This column by ACRU Senior Legal Analyst Ken Klukowski was published June 7, 2011 on The Washington Examiner website.
Obamacare is likely facing its last stop before it heads to the Supreme Court in 2012. The U.S. Court of Appeals for the 11th Circuit in Atlanta will hear arguments Wednesday in the biggest Obamacare case in the country.
This is the Obama administration’s appeal in Florida v. U.S. Department of Health and Human Services. It’s the case in which President Obama suffered his most embarrassing defeat at the district court level when Judge Roger Vinson struck down not only the linchpin of Obamacare — its individual mandate — but the entire 2,700-page law with it.
There are several major Obamacare cases across the country, but Florida v. HHS is the biggest. It involves 26 states — represented by Bush-era Solicitor General Paul Clement — the National Federation of Independent Business and a couple of uninsured individuals — represented by Supreme Court lawyers Michael Carvin and Gregory Katsas.
Arguing the president’s case is his top Supreme Court lawyer, acting Solicitor General Neal Katyal.
There are two main issues in this appeal. The first is that the requirement that almost all Americans buy and maintain health insurance in 2014 — the “individual mandate” — is challenged in this case as it is in almost all of the Obamacare lawsuits across the nation.
This mandate is an unprecedented claim of unlimited federal power. If government can command you to buy insurance, it can command you to do anything.
Instead, our Constitution creates a government of enumerated powers, under which every federal action must be authorized by one or more provisions of the Constitution.
Knowing this, the administration argues that the individual mandate is authorized by Congress’ power to regulate interstate commerce. If you disagree, they say it’s authorized as a tax. If you don’t buy that either, then they say it’s authorized by the Necessary and Proper Clause.

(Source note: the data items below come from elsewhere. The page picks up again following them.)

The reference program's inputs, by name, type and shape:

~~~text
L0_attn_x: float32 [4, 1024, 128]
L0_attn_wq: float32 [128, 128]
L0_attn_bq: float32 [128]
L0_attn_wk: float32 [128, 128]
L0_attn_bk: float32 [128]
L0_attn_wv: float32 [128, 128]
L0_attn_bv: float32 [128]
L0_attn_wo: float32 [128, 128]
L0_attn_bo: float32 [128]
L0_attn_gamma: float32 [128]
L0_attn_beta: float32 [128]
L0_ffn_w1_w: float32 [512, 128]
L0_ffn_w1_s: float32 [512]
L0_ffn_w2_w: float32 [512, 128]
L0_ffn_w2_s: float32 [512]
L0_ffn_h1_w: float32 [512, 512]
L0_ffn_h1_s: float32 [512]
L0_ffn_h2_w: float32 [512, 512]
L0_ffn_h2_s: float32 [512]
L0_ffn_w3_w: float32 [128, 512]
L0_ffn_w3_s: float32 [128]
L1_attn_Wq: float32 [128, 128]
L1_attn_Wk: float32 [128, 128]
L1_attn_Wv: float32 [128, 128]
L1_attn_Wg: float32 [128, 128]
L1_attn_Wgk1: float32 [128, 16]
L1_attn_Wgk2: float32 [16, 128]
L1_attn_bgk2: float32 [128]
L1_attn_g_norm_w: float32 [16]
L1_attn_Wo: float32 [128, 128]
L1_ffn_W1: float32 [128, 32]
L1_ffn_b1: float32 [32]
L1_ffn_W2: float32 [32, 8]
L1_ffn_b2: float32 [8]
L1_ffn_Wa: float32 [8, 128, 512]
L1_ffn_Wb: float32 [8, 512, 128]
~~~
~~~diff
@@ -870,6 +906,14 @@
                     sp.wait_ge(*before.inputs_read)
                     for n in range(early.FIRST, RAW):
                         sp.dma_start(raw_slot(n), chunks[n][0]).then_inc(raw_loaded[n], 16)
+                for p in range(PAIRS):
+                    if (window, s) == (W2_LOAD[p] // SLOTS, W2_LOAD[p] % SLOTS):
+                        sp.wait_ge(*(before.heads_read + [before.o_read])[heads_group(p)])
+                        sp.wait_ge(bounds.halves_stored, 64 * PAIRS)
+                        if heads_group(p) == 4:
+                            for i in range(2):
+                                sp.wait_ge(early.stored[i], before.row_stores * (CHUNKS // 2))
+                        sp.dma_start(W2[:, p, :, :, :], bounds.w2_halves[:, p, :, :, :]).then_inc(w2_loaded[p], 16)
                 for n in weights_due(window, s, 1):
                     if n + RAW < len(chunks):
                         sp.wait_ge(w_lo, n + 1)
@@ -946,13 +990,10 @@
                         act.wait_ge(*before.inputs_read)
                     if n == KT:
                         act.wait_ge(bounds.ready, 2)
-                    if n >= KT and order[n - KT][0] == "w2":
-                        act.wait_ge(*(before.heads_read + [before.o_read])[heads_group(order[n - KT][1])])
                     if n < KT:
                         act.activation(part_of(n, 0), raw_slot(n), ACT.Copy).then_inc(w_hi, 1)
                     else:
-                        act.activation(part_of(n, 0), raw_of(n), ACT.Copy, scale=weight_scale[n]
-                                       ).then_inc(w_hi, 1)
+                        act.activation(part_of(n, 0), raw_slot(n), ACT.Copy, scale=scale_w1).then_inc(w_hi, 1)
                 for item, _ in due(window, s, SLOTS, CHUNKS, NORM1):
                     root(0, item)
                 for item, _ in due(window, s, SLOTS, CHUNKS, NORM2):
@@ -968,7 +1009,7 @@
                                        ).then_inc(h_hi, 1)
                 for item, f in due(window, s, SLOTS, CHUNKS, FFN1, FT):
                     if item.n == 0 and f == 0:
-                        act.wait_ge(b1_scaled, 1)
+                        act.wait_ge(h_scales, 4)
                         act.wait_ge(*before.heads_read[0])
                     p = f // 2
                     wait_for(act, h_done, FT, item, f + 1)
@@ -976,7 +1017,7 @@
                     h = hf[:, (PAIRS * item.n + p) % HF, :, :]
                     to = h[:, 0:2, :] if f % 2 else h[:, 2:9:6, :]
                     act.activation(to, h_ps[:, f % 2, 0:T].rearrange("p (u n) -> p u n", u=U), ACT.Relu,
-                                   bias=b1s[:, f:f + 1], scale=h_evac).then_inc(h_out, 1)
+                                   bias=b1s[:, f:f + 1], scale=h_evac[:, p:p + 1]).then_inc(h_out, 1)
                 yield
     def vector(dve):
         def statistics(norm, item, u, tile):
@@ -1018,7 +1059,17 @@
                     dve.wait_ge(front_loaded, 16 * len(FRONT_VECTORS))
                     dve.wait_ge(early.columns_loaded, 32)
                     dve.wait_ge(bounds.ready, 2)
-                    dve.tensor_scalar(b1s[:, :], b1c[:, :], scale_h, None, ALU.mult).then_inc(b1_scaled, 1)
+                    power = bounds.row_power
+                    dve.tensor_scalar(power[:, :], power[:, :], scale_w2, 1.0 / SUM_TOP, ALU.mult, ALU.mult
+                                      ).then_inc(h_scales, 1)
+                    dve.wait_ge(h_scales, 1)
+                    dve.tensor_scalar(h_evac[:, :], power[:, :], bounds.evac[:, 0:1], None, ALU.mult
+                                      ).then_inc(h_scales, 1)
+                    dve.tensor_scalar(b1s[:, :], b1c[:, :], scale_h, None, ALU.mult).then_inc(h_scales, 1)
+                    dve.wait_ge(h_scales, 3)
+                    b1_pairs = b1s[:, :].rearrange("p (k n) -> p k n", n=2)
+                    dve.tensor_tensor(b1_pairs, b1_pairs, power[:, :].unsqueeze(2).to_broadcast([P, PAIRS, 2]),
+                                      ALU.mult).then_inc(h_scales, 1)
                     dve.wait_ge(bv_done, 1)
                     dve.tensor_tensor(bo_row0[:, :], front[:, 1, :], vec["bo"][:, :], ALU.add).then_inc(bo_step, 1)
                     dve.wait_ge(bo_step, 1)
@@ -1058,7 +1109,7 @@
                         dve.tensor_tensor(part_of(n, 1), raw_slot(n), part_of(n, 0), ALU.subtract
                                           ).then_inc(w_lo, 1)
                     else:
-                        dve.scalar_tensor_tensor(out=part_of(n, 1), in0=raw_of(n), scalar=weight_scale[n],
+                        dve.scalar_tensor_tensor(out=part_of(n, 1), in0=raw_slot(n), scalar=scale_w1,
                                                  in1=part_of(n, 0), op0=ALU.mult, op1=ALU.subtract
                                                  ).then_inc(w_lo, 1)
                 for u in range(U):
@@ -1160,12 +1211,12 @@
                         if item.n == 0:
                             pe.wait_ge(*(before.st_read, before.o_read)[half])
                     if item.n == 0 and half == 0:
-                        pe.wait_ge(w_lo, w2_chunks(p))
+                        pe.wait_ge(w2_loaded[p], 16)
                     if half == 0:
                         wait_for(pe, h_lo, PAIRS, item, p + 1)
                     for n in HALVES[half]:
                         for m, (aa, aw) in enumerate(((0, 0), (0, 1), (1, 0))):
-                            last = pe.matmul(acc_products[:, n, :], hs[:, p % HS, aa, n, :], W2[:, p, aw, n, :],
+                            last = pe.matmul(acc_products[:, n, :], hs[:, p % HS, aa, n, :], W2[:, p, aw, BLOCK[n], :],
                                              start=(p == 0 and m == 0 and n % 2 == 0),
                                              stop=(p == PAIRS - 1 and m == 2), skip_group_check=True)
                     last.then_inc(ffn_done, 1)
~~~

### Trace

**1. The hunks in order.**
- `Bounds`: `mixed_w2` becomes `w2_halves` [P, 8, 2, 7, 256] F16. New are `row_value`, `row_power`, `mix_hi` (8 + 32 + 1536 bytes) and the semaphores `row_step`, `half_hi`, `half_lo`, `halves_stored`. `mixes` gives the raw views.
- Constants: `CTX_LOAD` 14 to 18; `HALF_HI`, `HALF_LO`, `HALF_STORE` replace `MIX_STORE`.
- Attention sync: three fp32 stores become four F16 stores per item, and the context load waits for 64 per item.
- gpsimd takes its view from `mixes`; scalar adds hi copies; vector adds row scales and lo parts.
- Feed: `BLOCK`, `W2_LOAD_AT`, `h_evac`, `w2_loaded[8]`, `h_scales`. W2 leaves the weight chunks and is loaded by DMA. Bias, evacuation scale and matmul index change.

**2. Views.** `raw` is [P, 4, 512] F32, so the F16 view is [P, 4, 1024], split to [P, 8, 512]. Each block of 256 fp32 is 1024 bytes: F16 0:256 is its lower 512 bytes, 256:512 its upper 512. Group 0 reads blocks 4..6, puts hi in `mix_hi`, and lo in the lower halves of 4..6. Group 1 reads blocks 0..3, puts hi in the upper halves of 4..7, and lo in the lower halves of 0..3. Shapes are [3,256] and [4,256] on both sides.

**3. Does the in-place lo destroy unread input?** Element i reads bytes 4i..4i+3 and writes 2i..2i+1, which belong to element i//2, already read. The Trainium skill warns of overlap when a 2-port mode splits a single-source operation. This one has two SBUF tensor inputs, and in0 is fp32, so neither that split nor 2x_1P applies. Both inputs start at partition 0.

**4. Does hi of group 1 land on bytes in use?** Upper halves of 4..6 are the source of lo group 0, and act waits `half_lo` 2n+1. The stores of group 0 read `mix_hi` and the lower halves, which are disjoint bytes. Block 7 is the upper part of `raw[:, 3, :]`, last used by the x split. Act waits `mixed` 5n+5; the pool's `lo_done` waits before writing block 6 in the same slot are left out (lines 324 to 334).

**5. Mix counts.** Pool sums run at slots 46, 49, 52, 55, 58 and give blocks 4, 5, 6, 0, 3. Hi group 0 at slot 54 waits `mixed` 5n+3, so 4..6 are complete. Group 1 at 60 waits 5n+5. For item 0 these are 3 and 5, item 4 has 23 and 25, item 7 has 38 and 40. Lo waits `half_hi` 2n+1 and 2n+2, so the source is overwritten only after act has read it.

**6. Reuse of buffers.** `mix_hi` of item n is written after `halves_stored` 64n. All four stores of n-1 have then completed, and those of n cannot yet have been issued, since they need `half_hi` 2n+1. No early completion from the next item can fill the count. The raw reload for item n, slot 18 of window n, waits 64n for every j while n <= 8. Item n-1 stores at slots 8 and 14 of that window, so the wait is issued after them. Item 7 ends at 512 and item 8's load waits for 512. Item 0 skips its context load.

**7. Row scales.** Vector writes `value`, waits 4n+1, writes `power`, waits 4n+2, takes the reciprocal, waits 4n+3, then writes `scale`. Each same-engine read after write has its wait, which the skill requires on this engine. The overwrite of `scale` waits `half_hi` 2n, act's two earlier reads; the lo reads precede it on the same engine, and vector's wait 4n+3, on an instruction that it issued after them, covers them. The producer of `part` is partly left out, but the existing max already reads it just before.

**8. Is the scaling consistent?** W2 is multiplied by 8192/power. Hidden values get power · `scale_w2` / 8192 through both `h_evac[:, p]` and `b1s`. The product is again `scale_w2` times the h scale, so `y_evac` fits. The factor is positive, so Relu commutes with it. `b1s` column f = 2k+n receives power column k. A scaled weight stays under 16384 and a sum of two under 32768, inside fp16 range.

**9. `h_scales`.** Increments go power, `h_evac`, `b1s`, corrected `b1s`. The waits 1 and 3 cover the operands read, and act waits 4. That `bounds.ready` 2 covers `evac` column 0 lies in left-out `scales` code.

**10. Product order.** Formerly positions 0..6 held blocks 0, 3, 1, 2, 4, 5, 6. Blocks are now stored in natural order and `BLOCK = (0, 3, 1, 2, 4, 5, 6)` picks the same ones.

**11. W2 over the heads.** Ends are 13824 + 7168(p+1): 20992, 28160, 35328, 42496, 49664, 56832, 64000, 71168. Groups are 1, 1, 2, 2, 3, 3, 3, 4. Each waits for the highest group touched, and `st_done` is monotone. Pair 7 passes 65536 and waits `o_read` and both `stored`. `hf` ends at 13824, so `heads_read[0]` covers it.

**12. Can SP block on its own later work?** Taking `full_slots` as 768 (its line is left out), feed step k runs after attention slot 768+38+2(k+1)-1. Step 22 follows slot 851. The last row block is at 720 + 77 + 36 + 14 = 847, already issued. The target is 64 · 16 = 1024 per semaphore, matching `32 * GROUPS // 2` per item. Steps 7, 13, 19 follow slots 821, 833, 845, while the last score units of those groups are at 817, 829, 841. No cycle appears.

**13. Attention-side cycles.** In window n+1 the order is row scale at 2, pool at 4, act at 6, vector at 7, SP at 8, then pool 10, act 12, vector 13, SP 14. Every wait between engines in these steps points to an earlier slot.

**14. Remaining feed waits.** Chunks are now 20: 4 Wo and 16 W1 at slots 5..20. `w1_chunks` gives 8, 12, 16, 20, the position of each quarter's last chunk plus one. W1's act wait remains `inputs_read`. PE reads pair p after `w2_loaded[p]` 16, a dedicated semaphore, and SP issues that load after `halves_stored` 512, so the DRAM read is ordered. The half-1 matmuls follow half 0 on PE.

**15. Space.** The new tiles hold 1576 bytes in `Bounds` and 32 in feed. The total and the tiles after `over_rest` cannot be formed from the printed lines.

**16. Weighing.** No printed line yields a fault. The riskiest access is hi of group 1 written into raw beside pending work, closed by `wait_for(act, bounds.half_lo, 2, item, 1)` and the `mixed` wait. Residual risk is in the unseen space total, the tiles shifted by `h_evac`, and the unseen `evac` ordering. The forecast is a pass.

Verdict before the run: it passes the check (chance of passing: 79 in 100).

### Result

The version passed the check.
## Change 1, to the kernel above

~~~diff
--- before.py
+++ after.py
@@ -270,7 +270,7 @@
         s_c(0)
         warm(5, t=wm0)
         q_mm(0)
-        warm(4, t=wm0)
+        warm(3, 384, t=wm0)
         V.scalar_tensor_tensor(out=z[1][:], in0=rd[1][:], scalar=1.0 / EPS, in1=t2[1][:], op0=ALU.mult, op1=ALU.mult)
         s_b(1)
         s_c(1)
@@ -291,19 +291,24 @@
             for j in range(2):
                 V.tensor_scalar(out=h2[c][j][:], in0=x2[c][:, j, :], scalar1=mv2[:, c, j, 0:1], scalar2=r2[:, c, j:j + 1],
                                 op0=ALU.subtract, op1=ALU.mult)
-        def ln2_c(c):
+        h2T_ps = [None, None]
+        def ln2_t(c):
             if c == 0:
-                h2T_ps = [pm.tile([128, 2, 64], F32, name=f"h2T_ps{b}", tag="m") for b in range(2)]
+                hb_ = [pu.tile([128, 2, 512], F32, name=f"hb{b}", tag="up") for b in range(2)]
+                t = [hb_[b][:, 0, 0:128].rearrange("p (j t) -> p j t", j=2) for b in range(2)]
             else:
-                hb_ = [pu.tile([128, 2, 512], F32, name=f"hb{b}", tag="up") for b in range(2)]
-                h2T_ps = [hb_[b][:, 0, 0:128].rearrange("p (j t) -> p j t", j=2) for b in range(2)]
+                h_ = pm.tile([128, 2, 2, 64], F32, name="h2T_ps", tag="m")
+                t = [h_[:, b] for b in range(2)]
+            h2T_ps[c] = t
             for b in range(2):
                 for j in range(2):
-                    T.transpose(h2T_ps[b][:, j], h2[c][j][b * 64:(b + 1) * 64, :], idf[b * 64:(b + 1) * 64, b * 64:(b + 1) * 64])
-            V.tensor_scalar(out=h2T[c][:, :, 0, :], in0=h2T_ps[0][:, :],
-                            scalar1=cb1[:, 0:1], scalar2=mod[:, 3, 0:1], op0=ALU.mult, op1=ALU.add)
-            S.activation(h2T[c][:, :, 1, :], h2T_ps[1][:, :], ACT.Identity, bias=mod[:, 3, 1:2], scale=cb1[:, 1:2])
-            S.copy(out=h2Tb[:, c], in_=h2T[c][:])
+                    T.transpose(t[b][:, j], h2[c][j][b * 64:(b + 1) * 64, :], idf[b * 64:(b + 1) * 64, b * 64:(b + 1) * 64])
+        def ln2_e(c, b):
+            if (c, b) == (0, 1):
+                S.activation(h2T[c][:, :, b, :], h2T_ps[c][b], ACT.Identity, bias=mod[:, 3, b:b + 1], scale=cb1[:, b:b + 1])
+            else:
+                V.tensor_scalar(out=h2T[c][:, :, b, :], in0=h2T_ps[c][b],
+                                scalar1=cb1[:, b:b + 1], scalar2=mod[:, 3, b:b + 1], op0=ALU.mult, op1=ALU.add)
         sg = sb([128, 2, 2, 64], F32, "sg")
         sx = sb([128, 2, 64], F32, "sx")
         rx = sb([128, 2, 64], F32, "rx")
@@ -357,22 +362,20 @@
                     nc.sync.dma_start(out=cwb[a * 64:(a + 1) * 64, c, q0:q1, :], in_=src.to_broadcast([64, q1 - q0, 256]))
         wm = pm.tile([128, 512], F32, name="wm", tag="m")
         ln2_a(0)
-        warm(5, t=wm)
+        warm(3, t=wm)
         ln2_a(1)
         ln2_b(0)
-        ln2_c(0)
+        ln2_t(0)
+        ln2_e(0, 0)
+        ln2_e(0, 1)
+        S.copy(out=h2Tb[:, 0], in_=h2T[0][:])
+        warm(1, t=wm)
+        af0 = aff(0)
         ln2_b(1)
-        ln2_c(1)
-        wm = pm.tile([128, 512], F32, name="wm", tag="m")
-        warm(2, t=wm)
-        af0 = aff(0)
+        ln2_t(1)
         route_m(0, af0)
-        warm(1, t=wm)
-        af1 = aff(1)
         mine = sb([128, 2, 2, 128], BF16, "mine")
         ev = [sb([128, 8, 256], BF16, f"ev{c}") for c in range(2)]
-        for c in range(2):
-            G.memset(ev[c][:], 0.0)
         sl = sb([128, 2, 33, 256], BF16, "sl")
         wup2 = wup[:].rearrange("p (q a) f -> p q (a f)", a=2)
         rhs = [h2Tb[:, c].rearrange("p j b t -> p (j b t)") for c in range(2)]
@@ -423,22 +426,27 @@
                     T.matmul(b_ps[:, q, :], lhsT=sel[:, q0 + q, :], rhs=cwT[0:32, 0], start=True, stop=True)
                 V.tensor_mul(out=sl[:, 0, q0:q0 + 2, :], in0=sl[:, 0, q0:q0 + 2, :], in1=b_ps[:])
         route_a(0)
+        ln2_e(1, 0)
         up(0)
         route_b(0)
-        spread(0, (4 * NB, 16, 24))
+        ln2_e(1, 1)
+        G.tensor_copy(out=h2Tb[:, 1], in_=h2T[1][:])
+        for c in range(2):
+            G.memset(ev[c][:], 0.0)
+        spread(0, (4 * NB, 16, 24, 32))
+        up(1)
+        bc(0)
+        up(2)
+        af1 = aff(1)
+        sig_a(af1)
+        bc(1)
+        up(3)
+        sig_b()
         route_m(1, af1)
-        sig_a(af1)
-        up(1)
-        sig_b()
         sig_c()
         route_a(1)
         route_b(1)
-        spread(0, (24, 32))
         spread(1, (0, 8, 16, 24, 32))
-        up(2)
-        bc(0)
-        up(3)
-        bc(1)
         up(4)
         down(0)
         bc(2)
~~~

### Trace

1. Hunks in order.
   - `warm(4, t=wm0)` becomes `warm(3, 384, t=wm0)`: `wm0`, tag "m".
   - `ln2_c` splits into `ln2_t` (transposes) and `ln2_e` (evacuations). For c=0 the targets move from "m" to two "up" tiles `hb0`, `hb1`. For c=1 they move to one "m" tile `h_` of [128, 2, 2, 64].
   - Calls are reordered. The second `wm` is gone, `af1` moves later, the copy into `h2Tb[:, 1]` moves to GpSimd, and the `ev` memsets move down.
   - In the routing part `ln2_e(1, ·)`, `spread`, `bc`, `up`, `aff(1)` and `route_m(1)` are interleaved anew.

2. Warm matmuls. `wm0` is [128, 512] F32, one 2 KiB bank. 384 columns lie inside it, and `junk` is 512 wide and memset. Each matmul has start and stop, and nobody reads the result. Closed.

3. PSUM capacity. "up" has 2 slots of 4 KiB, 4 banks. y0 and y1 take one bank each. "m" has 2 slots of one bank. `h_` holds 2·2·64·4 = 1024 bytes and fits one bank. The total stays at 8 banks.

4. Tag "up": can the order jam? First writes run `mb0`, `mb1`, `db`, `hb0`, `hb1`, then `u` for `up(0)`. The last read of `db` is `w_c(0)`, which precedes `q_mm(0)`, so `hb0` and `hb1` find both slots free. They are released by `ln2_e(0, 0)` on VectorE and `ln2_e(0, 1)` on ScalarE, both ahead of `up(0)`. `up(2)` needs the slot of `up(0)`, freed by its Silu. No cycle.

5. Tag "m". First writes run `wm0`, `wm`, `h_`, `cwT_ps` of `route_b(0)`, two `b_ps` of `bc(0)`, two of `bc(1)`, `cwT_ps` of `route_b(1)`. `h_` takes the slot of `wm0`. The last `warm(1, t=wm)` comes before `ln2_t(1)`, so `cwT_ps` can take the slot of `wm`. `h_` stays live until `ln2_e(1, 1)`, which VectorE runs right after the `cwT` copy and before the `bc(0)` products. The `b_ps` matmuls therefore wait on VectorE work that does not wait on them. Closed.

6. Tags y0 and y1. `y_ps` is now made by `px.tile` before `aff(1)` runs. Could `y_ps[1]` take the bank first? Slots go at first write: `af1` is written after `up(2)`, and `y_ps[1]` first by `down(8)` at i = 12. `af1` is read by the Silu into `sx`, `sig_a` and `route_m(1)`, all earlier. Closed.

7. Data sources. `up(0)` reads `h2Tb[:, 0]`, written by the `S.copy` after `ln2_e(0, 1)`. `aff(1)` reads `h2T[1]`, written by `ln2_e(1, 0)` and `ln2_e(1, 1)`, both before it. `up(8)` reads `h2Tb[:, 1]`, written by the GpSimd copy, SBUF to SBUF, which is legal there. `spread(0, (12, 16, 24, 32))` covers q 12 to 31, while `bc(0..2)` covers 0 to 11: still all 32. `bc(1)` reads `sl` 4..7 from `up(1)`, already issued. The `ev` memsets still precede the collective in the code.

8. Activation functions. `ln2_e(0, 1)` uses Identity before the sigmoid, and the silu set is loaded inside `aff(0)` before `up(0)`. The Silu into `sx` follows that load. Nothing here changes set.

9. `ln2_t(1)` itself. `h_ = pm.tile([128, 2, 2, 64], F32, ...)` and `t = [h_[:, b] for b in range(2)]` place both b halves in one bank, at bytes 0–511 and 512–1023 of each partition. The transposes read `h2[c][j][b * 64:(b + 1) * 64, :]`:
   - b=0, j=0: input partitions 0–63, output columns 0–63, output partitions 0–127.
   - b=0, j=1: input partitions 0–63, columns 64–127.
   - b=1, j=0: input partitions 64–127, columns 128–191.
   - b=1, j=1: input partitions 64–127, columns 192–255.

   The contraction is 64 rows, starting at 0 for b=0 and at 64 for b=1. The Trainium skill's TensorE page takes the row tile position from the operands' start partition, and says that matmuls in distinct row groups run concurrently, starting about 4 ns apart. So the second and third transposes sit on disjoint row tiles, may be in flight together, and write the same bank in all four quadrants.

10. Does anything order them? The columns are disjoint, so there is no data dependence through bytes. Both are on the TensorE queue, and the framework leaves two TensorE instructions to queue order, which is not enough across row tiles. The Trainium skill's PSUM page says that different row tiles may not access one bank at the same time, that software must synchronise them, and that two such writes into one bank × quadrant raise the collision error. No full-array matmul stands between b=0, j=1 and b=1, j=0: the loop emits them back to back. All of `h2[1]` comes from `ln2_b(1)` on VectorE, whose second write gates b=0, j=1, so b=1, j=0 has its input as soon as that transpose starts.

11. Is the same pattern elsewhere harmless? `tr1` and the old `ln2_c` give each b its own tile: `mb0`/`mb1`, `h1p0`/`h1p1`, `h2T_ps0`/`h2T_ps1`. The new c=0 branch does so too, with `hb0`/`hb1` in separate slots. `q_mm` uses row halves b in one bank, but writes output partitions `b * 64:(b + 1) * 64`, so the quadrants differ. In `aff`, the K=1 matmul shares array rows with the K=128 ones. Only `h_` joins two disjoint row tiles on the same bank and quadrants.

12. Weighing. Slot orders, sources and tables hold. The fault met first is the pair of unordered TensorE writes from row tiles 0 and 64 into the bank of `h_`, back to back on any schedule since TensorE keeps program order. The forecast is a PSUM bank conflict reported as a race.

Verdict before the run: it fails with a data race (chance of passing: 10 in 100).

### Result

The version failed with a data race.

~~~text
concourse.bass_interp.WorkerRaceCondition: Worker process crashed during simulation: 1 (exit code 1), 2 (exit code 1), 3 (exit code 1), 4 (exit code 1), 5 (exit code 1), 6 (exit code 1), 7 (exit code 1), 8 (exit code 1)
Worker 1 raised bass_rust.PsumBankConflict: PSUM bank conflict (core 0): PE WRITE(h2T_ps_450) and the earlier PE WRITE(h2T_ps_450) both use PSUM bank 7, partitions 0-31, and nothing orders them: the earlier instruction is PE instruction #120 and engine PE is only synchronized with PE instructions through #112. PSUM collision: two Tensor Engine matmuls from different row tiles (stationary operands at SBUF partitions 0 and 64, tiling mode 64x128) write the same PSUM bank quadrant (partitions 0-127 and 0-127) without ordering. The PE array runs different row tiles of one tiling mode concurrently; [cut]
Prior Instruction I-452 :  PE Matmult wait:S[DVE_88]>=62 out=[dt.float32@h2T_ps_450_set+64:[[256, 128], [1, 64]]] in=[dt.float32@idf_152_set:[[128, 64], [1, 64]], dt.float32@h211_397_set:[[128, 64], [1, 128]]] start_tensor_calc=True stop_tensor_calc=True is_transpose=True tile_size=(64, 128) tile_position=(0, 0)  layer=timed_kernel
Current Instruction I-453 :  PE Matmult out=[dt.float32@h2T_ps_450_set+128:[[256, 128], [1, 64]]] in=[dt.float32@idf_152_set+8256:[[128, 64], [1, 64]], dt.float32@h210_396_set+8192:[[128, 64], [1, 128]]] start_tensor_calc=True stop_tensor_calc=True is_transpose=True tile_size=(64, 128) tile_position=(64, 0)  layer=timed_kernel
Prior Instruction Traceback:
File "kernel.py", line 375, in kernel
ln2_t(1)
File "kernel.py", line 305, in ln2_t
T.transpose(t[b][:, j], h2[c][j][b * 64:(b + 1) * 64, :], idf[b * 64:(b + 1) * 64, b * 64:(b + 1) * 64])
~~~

As I discuss in my new book, Resurgent, all of these arguments are wrong. The Commerce Clause regulates economic activity. It’s never been asserted to regulate inactivity, or coerce someone into commercial activity.
The Taxing Clause is for when government takes your money to spend from the public treasury, not command you how to spend your own money. And the Necessary and Proper Clause only allows government to carry out its enumerated powers, not to do anything it wants that’s not found elsewhere in the Constitution.
The second issue is that Obamacare massively expands Medicaid, which is a federal program run by the states that’s also partially funded by the states. This expansion is an unconstitutional coercion of the states, going beyond the Constitution’s Spending Clause in violation of the 10th Amendment.
Cash-strapped states will have to foot a full 10 percent of this expansion, an expansion that will cost $434 billion over just 10 years. This goes beyond attaching reasonable conditions on government funding, because the states could go bankrupt if they withdrew from Medicaid.
But the brass ring in this litigation is “severability.” Normally courts only strike down the unconstitutional provisions in a law. But there are rare exceptions where a provision is so central to the statute that it cannot function as Congress intended without it.
The administration acknowledges the individual mandate is the linchpin to Obamacare. The Medicaid expansion is likewise essential. As explained in Resurgent and my court briefs, in striking down either of these, Supreme Court precedent requires striking down the whole statute.
Wednesday’s argument is the last step before the Supreme Court. Whether this case, or other major cases such as the two from Virginia argued in May, or both, Obamacare’s next step likely will be in the Supreme Court before the election.